[Start of Attachment]

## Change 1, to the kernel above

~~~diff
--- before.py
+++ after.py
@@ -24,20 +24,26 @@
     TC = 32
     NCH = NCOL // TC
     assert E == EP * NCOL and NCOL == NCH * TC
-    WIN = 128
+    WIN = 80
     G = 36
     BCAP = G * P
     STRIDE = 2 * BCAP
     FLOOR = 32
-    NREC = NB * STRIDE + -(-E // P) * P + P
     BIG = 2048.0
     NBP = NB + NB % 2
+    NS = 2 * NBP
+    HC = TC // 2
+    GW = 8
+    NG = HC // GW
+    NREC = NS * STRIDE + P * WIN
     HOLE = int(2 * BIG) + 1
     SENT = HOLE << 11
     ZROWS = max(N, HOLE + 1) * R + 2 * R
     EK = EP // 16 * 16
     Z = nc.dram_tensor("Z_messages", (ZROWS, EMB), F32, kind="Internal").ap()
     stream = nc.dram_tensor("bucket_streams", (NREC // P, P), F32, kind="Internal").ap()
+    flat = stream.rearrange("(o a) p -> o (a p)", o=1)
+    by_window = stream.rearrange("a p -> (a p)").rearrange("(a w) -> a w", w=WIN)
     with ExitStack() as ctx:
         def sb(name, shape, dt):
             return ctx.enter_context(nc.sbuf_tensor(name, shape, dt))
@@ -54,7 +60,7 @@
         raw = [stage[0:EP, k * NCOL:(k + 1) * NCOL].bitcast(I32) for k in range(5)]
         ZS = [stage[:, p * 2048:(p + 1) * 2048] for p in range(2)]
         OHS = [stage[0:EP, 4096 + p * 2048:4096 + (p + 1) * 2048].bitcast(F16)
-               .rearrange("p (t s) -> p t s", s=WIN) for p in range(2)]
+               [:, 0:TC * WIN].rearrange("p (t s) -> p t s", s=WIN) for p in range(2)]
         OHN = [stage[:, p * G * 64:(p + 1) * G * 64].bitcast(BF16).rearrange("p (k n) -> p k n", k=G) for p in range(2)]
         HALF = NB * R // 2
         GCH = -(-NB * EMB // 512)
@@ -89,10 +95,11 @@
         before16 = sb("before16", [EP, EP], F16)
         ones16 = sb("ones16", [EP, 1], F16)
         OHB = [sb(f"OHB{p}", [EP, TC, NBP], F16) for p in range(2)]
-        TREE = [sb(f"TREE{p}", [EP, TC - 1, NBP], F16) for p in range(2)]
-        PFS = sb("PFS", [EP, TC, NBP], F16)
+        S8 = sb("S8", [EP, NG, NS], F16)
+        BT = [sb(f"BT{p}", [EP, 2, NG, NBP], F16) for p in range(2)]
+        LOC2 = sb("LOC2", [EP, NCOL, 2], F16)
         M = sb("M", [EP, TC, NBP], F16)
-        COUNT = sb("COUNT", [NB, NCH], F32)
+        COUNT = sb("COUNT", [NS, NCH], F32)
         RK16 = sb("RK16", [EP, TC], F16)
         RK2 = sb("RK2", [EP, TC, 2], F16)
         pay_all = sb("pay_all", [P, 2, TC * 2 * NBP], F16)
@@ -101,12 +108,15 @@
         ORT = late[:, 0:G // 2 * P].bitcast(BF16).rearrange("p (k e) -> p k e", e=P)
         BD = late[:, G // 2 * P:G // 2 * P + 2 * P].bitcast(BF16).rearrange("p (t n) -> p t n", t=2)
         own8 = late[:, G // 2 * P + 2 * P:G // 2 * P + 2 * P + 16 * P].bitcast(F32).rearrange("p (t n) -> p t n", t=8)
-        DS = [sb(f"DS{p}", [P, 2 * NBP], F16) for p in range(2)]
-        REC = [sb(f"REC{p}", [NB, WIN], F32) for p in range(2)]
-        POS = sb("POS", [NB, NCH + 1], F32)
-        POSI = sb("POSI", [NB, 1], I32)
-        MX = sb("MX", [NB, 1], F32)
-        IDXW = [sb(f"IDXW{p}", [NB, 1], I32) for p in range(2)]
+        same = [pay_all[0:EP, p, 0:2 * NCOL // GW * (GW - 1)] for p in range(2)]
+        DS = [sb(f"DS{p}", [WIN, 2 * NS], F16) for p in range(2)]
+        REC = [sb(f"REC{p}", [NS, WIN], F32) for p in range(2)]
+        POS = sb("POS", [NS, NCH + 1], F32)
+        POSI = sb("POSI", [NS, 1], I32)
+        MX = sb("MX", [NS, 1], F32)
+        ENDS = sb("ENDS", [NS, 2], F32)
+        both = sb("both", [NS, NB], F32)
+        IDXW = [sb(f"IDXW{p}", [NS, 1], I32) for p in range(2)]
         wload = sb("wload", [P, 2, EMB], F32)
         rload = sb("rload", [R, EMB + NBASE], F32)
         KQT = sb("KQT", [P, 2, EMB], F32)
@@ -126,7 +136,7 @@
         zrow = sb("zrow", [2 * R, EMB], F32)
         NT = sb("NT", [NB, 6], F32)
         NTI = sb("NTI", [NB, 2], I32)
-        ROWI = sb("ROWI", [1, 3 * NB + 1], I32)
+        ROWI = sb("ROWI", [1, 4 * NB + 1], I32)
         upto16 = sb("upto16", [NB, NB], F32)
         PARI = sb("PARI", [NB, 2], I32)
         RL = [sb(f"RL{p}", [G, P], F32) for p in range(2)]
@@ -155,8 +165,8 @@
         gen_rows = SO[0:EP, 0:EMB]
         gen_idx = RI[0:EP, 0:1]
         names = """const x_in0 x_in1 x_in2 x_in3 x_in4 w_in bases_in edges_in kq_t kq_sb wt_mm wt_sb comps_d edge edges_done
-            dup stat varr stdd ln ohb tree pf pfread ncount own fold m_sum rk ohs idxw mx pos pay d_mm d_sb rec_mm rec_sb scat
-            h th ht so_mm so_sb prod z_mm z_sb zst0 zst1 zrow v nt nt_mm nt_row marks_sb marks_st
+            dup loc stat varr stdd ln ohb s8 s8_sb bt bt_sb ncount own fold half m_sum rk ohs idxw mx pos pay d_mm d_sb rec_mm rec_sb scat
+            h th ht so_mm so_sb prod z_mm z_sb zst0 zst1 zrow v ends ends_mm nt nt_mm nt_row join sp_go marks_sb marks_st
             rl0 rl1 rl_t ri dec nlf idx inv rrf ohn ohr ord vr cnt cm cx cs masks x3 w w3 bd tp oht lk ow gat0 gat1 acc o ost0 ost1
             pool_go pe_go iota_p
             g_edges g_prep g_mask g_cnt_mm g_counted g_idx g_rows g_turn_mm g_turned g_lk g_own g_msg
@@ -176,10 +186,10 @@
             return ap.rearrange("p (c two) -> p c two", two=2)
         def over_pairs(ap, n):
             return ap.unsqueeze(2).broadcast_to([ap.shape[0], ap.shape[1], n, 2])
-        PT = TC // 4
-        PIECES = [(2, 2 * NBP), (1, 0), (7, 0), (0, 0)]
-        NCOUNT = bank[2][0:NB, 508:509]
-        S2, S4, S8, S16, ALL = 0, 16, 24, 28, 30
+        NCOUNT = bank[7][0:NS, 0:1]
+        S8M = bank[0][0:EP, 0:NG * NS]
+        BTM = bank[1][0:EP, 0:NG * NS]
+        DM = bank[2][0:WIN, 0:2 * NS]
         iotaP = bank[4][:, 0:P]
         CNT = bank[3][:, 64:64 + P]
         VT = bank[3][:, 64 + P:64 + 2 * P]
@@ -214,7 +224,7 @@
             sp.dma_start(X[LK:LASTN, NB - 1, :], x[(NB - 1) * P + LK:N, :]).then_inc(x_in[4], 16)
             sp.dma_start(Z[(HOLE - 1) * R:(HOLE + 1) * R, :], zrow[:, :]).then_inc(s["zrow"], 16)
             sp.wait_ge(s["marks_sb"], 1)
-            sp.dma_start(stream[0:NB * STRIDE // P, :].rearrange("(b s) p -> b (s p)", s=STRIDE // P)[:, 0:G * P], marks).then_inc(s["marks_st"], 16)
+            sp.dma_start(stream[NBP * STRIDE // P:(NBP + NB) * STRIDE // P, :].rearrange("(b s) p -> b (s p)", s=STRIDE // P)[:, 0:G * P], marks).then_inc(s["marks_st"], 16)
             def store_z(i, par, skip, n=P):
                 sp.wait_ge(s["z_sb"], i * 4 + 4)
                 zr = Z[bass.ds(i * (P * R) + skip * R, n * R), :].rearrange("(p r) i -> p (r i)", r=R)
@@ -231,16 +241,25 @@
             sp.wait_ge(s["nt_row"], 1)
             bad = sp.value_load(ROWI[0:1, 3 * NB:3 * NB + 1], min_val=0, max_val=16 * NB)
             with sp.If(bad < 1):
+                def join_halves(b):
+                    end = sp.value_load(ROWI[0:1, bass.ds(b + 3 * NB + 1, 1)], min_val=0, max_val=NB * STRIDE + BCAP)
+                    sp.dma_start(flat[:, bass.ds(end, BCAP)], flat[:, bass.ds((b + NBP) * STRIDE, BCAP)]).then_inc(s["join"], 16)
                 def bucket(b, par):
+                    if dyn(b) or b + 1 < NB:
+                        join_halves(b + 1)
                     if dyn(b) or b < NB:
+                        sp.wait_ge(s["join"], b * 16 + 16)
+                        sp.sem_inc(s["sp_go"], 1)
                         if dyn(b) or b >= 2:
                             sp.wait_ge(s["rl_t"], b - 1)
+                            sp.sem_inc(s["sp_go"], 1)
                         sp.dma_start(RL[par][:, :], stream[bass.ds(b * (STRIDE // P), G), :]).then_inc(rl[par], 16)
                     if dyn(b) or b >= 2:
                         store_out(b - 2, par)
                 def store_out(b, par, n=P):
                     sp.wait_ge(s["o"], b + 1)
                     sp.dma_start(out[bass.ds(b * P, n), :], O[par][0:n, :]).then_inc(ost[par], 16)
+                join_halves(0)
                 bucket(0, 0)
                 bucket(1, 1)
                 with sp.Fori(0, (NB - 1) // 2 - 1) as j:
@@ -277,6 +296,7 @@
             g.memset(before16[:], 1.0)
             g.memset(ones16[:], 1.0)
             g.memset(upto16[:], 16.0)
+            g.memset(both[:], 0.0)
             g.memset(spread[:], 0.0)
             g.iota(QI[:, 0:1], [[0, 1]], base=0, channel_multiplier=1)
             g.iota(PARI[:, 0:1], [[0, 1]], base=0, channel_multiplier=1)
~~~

[End of Attachment]

When copying the data above, please keep exactly the lines from its first line through the line with "SENT = HOLE << 11", both ends included, and drop the rest.

## Change 1, to the kernel above

~~~diff
--- before.py
+++ after.py
@@ -24,20 +24,26 @@
     TC = 32
     NCH = NCOL // TC
     assert E == EP * NCOL and NCOL == NCH * TC
-    WIN = 128
+    WIN = 80
     G = 36
     BCAP = G * P
     STRIDE = 2 * BCAP
     FLOOR = 32
-    NREC = NB * STRIDE + -(-E // P) * P + P
     BIG = 2048.0
     NBP = NB + NB % 2
+    NS = 2 * NBP
+    HC = TC // 2
+    GW = 8
+    NG = HC // GW
+    NREC = NS * STRIDE + P * WIN
     HOLE = int(2 * BIG) + 1
     SENT = HOLE << 11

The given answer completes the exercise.